Minimum wage compromise reached in New Hampshire Legislature

But hospitality group opposes House-Senate conferees’ agreement

New Hampshire House and Senate conferees reached an agreement Wednesday on increasing the hourly minimum wage without the provision for tipped workers that the hospitality industry was seeking.

“We are going to ask the governor to veto this,” said Henry Veilleux, a lobbyist for the New Hampshire Lodging and Restaurant Association. “We wouldn’t have under the Senate version.”

The tipped wage was the main difference between the versions of Senate Bill 10, both of which would increase the minimum wage from the current $7.25 an hour to $10 next year and $12 in 2022. (The conferees also cut out a provision that would have lowered the minimum to $11 an hour for employers that offer paid sick days.)

The Senate version would have fixed the tipped wage at $4 an hour. The House version would have upped it from 45 to 50 percent of the minimum wage. At the end, conferees agreed to stick with 45 percent, which would bring the tipped wage to $4.50 in 2020 and $5.40 in 2022.

The compromise also would require employers to ensure that those tipped employees who fall short of the minimum wage be guaranteed $12 an hour by employers, even during the two years when the minimum wage is $10 an hour.

New Hampshire currently doesn’t have a minimum wage, so it defaults to the federal minimum of $7.25 an hour. Some 22 other states have either defaulted or set the wage at that rate, but none are in New England. Pennsylvania is the closest state that pays $7.25, and it too is considering an increase. The minimum wages in Vermont ($10.78), Maine ($11) and Massachusetts ($12) are all due to go up next year.

There was not much opposition from businesses to increasing the minimum wage, but there was concern over the tipped wage.
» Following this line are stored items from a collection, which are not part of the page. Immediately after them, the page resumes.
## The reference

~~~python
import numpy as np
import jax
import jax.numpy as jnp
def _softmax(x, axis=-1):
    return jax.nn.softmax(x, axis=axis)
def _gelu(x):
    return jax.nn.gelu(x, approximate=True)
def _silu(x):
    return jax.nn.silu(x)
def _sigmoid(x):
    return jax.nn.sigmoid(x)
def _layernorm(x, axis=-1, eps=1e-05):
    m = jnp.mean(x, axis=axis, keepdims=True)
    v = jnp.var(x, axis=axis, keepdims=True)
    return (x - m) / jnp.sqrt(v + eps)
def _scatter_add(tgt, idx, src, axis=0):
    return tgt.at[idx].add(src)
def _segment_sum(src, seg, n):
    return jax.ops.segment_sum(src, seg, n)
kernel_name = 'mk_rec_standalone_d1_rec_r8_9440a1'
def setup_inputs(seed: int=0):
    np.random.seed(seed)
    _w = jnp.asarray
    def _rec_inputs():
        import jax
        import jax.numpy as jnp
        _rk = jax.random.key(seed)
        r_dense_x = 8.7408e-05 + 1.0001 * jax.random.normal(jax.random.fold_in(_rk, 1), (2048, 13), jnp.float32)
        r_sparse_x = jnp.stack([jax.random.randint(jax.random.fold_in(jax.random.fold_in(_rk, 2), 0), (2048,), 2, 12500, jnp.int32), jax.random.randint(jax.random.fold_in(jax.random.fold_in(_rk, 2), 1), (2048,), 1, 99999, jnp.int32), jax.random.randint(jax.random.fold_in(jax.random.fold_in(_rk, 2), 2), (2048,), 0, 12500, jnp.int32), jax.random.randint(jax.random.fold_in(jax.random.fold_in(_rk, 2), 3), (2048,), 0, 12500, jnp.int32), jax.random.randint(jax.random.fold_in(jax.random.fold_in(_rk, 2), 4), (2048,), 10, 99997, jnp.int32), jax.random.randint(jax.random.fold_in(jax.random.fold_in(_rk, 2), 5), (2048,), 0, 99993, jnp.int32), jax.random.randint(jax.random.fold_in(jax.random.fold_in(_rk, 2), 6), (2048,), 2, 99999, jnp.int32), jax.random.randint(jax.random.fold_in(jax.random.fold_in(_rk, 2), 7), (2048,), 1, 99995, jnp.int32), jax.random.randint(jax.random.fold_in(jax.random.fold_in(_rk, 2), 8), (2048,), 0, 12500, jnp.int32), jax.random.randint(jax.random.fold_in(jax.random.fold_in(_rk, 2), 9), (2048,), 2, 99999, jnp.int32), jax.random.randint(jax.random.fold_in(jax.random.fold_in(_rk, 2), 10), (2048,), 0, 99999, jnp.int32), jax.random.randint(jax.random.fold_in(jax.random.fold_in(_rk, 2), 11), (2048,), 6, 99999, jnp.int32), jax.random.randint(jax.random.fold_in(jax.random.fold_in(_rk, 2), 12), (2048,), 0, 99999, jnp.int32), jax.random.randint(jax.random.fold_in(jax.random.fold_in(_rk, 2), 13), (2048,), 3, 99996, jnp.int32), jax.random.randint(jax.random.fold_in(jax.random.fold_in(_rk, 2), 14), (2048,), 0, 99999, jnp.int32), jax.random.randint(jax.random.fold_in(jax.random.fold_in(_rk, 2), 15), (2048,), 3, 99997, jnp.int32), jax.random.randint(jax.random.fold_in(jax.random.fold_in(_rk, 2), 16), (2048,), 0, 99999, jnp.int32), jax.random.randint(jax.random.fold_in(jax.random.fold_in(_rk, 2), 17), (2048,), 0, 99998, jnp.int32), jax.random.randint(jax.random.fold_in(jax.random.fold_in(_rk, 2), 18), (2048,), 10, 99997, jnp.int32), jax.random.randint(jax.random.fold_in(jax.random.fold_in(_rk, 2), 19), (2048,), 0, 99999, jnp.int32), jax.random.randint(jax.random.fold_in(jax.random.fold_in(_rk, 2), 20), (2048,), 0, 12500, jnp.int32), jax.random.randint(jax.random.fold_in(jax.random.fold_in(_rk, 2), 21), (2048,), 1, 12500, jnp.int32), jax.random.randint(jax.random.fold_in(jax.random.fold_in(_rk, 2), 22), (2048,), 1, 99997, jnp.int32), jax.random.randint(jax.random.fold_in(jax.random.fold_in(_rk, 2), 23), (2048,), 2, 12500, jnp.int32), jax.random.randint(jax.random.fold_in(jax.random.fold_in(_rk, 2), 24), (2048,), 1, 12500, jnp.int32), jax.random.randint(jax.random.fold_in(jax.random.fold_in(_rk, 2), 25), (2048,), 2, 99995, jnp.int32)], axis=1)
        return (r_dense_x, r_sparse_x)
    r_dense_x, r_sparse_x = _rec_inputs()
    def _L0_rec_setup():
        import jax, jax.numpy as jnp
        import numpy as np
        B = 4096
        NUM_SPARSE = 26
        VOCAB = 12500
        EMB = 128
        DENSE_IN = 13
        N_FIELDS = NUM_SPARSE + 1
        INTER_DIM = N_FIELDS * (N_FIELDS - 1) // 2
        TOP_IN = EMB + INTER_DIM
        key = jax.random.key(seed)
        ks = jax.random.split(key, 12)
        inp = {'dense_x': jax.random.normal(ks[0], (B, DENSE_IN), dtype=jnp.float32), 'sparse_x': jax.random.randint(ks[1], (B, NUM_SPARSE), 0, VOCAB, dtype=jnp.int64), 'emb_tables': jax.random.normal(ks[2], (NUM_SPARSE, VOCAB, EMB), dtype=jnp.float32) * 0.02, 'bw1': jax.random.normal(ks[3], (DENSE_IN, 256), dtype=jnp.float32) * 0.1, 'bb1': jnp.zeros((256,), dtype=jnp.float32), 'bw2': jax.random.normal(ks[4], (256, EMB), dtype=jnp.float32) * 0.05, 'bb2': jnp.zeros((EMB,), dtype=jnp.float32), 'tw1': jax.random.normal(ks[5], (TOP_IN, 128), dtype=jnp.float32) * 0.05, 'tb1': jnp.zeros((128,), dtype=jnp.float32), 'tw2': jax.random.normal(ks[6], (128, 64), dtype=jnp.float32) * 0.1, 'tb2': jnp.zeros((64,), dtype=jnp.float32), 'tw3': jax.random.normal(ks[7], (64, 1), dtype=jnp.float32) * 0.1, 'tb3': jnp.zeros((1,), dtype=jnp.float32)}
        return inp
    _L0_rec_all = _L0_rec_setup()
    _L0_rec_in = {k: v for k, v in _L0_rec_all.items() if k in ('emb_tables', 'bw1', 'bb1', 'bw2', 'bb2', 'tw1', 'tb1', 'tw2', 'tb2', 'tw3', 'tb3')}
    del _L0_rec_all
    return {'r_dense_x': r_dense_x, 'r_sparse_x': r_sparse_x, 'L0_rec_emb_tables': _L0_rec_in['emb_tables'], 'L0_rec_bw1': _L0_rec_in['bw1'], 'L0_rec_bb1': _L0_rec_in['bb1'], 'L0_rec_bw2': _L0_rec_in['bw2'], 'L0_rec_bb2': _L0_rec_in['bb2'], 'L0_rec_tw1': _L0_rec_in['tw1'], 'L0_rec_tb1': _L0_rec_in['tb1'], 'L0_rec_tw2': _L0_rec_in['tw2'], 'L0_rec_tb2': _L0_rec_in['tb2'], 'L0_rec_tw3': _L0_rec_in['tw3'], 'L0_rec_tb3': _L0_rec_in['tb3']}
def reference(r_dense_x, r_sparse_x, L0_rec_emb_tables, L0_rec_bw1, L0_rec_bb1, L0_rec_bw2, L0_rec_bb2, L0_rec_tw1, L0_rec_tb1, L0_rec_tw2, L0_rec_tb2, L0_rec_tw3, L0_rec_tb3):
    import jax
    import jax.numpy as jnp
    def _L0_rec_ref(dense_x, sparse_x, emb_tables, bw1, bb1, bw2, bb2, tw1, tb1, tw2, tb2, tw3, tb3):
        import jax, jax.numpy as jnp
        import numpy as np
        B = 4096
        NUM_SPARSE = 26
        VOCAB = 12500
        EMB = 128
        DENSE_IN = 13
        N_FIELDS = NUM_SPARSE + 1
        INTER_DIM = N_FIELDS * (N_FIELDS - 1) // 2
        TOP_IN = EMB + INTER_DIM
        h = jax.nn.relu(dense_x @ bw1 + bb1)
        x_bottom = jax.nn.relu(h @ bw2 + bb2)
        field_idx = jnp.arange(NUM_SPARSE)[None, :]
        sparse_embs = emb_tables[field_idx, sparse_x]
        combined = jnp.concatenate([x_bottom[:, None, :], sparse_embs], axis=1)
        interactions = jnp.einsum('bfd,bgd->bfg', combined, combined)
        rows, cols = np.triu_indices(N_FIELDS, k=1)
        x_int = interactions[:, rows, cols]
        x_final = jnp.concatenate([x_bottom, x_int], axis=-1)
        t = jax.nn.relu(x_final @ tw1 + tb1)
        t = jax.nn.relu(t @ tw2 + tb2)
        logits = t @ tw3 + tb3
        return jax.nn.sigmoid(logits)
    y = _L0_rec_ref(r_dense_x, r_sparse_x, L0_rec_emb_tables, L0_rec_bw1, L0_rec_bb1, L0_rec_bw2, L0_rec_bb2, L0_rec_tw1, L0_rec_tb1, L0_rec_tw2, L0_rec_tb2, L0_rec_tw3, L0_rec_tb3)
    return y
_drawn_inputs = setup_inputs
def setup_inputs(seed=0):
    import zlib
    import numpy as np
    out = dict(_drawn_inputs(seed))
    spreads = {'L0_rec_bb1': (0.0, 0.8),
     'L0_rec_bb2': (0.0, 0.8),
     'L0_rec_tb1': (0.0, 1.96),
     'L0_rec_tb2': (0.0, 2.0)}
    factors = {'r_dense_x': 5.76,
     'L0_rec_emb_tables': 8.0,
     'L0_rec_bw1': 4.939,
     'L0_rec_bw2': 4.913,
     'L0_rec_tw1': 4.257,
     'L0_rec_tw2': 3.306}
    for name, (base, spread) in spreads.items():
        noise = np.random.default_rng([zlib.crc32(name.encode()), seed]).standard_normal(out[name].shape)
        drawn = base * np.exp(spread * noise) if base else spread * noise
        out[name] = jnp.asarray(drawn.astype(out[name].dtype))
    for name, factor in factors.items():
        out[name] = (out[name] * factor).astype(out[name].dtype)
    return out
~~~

Employers argued that tipped workers usually earn more, sometimes much more, than $12 an hour.

The Senate appeared to buy that agreement, setting a fixed tipped wage, though giving tipped workers – who may not make that much in tips – a little boost so they would at least make $12 an hour right away.

“My concern was helping those at the lower end of the compensation scale,” said Senate President Donna Soucy, D-Manchester, sponsor of SB 10 and leader of the Senate conferees. “And when it comes to tipped employees, the servers tend to make more than the hourly cooks.”

But House conferees didn’t buy that.

“I haven’t heard anyone say that servers are overpaid. We should give them something that will advance proportionally with the minimum wage,” said Rep. Brian Sullivan, D- Grantham, chair of the House labor committee.

The Senate gave in first, agreeing to abandon the fixed-wage position but negotiate on percentage. The House went down to 45 percent. The Senate wanted it to go down further, but the House refused to. The Senate concurred, as long as it included the “safety net” provision that would boost the minimum wage of tipped workers to “at least $12 an hour.

This compromise, however, did not satisfy Veilleux. “The problem of keeping it at 45 percent is it perpetuates that the highest paid will get more out of the bill then the lowest paid.”

Gov. Chris Sununu has said he opposes a minimum wage increase, so it is doubtful that he will sign the compromise, but he has not yet said he would veto it. A third possibility is that he would let it become law without his signature.